» TASK DIRECTIONS
Count every line that includes the string "review" in the entries that follow. Nothing besides the number is needed.
= Beginning of Section =
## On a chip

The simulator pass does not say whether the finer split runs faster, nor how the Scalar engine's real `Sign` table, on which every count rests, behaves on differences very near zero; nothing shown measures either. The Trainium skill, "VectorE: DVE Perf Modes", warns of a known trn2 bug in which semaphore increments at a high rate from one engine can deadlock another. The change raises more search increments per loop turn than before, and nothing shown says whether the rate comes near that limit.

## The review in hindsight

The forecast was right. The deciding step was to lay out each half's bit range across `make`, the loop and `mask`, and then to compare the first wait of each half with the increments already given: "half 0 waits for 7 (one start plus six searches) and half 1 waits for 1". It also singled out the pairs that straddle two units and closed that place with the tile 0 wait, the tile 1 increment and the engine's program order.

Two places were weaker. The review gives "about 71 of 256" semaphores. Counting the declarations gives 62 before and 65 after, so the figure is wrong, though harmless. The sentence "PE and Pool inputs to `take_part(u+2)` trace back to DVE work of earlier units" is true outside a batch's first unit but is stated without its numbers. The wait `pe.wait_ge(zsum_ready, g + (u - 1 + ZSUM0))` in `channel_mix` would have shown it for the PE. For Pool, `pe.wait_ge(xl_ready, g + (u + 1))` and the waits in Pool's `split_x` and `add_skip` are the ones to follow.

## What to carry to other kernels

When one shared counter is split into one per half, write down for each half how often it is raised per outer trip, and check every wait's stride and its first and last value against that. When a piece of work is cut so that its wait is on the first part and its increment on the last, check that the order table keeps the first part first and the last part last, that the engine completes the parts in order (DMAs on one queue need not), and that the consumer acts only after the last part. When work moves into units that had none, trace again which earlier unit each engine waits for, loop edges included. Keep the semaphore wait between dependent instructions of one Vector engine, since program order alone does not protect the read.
= End of Section =
» SOLUTION BELOW
2